QI currently have an investment property in Cheltenham, Melbourne, which was purchased for $210,000 and is now worth around $1 million, with a loan of $500,000. In nearby Black Rock I have my own home which still has a substantial loan against it (around 40% LVR) and also an SMSF holding another townhouse which has around $450,000 equity.
I am 49 and looking at a 10-year retirement plan. I am wanting some advice as to whether I sit and hold all properties until retirement or sell my Cheltenham house, take a CGT hit now and deposit the equity I come out with into my SMSF to buy another property that will be CGT free at 60 years of age?
At 60 my plan is to downsize our home and purchase a smaller house in Melbourne and also look at purchasing a property on the Sunshine Coast to escape the Melbourne winters.
Rohan, I know what you mean about escaping the winter. As I write this, I am on a flight from a very warm and sunny Magnetic Island to a chilly Sydney.
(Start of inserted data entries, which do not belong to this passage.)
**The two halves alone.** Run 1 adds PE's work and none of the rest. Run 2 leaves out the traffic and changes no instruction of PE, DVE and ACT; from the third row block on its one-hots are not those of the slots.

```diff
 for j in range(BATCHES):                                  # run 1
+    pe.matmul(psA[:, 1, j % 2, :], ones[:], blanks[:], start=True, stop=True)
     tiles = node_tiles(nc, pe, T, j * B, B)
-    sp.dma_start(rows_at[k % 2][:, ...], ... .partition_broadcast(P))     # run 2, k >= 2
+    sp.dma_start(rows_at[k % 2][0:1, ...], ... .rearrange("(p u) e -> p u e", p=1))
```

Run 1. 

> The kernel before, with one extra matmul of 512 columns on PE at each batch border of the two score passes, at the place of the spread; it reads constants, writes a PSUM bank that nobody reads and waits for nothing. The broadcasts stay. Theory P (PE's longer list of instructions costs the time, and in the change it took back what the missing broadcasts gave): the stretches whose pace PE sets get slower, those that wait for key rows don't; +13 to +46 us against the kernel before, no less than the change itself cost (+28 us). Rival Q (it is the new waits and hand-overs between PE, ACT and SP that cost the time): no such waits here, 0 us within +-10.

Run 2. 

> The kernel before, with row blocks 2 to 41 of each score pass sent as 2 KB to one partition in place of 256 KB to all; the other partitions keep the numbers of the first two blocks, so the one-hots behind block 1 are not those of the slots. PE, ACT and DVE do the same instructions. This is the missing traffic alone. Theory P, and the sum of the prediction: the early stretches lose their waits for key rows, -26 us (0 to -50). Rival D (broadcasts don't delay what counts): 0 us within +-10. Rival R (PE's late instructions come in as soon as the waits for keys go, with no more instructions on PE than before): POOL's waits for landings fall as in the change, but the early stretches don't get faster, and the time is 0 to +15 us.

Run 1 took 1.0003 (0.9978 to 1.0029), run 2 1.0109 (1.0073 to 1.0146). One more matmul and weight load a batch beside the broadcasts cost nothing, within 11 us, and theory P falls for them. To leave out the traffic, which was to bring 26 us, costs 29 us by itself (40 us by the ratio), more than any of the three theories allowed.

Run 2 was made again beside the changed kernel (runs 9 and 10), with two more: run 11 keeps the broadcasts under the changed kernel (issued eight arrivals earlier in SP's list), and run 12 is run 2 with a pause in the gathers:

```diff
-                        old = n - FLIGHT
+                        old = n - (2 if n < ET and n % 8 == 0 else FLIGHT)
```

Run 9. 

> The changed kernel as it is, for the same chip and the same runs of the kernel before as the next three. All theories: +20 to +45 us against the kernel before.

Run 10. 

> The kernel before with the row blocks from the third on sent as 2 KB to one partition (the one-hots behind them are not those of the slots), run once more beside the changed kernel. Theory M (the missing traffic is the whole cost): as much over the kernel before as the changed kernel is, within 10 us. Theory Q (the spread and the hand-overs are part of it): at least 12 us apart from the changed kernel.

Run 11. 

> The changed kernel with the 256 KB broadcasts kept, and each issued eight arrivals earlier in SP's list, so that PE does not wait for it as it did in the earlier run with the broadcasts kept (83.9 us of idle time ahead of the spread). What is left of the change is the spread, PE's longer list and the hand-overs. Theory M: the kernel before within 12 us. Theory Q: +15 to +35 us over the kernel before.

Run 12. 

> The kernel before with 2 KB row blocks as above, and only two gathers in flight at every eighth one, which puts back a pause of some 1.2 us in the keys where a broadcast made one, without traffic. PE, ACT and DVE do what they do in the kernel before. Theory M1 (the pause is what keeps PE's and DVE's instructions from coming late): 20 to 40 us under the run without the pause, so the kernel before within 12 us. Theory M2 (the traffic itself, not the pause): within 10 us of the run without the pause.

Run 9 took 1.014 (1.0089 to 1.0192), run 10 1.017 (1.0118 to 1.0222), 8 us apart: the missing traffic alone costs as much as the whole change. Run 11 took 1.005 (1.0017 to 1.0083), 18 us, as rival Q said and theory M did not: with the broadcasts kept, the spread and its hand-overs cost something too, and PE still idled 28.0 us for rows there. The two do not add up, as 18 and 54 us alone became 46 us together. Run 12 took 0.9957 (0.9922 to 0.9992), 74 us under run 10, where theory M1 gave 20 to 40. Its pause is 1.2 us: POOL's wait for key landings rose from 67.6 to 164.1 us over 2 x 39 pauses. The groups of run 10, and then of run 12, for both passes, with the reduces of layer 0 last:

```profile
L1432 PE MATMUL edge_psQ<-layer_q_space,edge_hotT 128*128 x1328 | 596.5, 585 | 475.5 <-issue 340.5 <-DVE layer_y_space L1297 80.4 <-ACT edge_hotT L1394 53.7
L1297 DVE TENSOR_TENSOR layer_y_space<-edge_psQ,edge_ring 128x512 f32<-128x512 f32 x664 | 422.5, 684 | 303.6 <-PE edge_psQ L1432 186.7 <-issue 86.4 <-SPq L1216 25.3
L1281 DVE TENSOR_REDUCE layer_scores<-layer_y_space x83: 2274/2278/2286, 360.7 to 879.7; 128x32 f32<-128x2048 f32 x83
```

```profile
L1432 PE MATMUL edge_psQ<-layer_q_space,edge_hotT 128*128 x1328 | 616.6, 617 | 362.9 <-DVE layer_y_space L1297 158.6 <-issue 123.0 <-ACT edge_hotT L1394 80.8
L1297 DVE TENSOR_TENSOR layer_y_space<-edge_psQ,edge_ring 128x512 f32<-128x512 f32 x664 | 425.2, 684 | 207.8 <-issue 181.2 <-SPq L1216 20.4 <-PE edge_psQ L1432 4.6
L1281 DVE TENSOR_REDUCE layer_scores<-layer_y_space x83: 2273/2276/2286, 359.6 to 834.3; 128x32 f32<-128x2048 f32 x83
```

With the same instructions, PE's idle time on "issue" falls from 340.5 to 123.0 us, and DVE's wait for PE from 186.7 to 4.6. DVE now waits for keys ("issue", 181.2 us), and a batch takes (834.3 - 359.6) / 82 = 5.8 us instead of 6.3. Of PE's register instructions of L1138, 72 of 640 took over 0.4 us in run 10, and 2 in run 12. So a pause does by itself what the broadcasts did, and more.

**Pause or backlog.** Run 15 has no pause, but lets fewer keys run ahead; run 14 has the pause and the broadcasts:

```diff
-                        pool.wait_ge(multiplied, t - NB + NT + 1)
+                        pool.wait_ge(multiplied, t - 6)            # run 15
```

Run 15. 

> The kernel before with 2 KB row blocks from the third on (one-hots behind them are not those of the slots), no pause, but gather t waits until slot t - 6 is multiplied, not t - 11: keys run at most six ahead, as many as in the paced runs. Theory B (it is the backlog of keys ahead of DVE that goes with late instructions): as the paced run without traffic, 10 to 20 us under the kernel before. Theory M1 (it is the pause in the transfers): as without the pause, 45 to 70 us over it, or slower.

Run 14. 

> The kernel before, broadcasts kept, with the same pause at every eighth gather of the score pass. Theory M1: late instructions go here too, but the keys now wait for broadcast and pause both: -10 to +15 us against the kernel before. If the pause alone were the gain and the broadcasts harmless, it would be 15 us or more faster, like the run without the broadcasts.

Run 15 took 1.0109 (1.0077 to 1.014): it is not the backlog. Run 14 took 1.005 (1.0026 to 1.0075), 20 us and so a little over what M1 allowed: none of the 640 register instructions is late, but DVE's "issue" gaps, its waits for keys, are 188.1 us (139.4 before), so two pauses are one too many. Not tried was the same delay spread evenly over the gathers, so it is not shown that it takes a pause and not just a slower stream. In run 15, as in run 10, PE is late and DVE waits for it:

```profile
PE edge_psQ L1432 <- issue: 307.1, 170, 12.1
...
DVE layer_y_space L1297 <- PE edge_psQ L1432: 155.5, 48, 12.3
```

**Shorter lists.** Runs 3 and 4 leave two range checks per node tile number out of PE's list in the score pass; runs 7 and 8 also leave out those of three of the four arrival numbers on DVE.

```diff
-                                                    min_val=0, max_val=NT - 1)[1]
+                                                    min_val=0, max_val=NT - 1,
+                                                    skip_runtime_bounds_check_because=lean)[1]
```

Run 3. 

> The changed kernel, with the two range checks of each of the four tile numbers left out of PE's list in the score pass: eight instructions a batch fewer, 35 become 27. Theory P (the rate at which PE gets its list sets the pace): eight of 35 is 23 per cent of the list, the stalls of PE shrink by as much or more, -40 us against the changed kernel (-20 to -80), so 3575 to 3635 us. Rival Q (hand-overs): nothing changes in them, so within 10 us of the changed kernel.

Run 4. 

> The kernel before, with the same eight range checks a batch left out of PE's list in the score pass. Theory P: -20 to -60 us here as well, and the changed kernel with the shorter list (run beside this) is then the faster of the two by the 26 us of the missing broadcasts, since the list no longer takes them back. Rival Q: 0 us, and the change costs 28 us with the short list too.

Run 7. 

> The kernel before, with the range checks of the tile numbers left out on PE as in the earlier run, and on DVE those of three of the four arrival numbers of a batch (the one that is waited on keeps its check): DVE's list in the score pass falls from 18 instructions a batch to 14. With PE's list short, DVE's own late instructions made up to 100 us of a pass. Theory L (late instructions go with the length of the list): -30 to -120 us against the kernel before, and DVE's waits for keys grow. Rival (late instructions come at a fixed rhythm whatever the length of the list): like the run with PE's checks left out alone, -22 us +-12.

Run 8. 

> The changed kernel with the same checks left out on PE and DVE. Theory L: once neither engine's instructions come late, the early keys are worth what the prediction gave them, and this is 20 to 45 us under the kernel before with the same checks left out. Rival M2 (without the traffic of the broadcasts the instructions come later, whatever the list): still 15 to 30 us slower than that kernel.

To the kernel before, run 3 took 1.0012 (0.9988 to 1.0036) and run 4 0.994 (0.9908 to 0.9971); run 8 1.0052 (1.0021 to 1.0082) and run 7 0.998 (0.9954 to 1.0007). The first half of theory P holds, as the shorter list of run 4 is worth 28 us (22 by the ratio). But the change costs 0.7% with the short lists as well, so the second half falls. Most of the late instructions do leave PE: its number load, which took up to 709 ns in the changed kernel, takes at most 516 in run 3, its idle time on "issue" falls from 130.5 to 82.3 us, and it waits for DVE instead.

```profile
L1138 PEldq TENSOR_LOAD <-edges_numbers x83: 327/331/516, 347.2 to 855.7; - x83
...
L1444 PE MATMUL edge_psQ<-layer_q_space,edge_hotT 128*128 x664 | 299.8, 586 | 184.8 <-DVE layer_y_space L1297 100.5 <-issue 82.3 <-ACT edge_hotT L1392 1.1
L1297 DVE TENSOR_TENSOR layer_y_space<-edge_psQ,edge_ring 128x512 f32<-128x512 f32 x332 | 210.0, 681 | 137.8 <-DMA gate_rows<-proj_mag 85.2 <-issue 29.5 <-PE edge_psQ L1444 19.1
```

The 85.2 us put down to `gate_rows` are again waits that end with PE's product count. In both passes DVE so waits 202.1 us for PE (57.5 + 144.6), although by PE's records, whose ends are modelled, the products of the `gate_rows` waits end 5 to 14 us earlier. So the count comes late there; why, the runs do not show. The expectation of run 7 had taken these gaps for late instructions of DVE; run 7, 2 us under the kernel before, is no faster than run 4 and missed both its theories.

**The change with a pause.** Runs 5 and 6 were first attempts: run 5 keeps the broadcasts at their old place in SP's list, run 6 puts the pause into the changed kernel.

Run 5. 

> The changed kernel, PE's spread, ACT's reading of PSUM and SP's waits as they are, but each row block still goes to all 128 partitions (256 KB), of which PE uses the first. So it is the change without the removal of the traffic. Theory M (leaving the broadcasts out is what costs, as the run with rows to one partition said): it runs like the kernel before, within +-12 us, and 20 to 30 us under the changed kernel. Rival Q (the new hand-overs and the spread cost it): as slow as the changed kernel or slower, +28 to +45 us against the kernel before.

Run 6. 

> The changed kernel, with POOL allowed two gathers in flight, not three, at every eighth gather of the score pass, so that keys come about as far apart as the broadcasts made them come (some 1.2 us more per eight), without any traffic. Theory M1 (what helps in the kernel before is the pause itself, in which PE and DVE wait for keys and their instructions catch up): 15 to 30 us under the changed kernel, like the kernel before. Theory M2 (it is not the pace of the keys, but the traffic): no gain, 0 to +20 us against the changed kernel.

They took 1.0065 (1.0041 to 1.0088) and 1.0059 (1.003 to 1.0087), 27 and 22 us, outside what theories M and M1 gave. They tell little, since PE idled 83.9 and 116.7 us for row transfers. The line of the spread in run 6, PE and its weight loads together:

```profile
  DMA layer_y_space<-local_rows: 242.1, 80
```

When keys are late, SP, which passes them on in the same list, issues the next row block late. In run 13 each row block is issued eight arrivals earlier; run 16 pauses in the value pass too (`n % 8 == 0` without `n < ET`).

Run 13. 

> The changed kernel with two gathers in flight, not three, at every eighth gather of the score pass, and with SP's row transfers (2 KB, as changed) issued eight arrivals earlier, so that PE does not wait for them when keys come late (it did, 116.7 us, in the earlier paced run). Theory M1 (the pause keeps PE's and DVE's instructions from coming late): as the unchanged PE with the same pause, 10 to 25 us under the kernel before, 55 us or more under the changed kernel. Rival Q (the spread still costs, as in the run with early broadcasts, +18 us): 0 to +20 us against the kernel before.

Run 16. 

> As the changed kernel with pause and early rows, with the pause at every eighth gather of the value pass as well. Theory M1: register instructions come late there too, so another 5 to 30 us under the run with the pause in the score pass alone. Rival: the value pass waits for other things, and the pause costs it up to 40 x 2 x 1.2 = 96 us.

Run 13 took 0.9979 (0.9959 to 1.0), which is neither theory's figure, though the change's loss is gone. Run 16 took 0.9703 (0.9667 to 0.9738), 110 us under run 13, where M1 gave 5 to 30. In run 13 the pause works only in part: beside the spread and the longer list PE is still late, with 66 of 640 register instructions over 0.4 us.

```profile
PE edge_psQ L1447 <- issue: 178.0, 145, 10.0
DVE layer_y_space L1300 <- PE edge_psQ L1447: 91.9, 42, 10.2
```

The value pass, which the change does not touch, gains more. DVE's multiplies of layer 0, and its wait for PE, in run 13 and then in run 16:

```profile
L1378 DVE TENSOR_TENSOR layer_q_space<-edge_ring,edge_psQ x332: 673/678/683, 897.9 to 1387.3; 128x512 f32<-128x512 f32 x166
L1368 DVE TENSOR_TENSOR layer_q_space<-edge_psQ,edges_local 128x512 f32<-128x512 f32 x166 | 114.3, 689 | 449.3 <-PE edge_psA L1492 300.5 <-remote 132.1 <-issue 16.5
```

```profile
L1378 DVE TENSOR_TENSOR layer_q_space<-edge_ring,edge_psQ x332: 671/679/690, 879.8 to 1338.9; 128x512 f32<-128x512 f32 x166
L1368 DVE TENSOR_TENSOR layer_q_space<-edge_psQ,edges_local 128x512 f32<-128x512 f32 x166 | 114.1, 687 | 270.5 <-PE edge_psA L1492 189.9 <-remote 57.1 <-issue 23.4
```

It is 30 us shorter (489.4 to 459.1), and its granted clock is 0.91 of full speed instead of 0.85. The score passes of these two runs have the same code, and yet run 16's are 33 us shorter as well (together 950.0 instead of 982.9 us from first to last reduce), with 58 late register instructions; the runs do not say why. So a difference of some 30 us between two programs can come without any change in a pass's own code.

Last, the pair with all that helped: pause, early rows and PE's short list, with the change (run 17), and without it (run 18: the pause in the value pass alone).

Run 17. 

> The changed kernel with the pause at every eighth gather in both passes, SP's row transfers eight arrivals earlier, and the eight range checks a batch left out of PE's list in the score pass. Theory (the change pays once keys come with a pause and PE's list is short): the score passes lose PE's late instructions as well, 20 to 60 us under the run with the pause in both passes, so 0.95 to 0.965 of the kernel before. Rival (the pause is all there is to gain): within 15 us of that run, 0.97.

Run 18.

Wow, your Cheltenham investment property has been a cracker. I am not too sure why it was bought for $210,000 and has a loan of $500,000. Did you do a renovation? The townhouse in your SMSF has also done very well.
While I really think you need an hour or two with an adviser to get the quality of answer you need to make decisions,
I can say that I am not keen on you selling a property that has done so well. My view on investments is pretty simple. If a property has done well it is telling us it is in a good growth location. I don’t see why that would change.
Again, as a general principle the idea of paying tax now and reducing your asset base, plus significant sale costs, is really unattractive. I get your point about then reinvesting in your SMSF so future CGT past 60 is tax free but you would have to run the numbers with an expert.
But, regardless, I would like you to use the next decade to build assets that are not property. As we are seeing now, at times property will go backwards. At retirement we all do need to hold a mix of asset classes.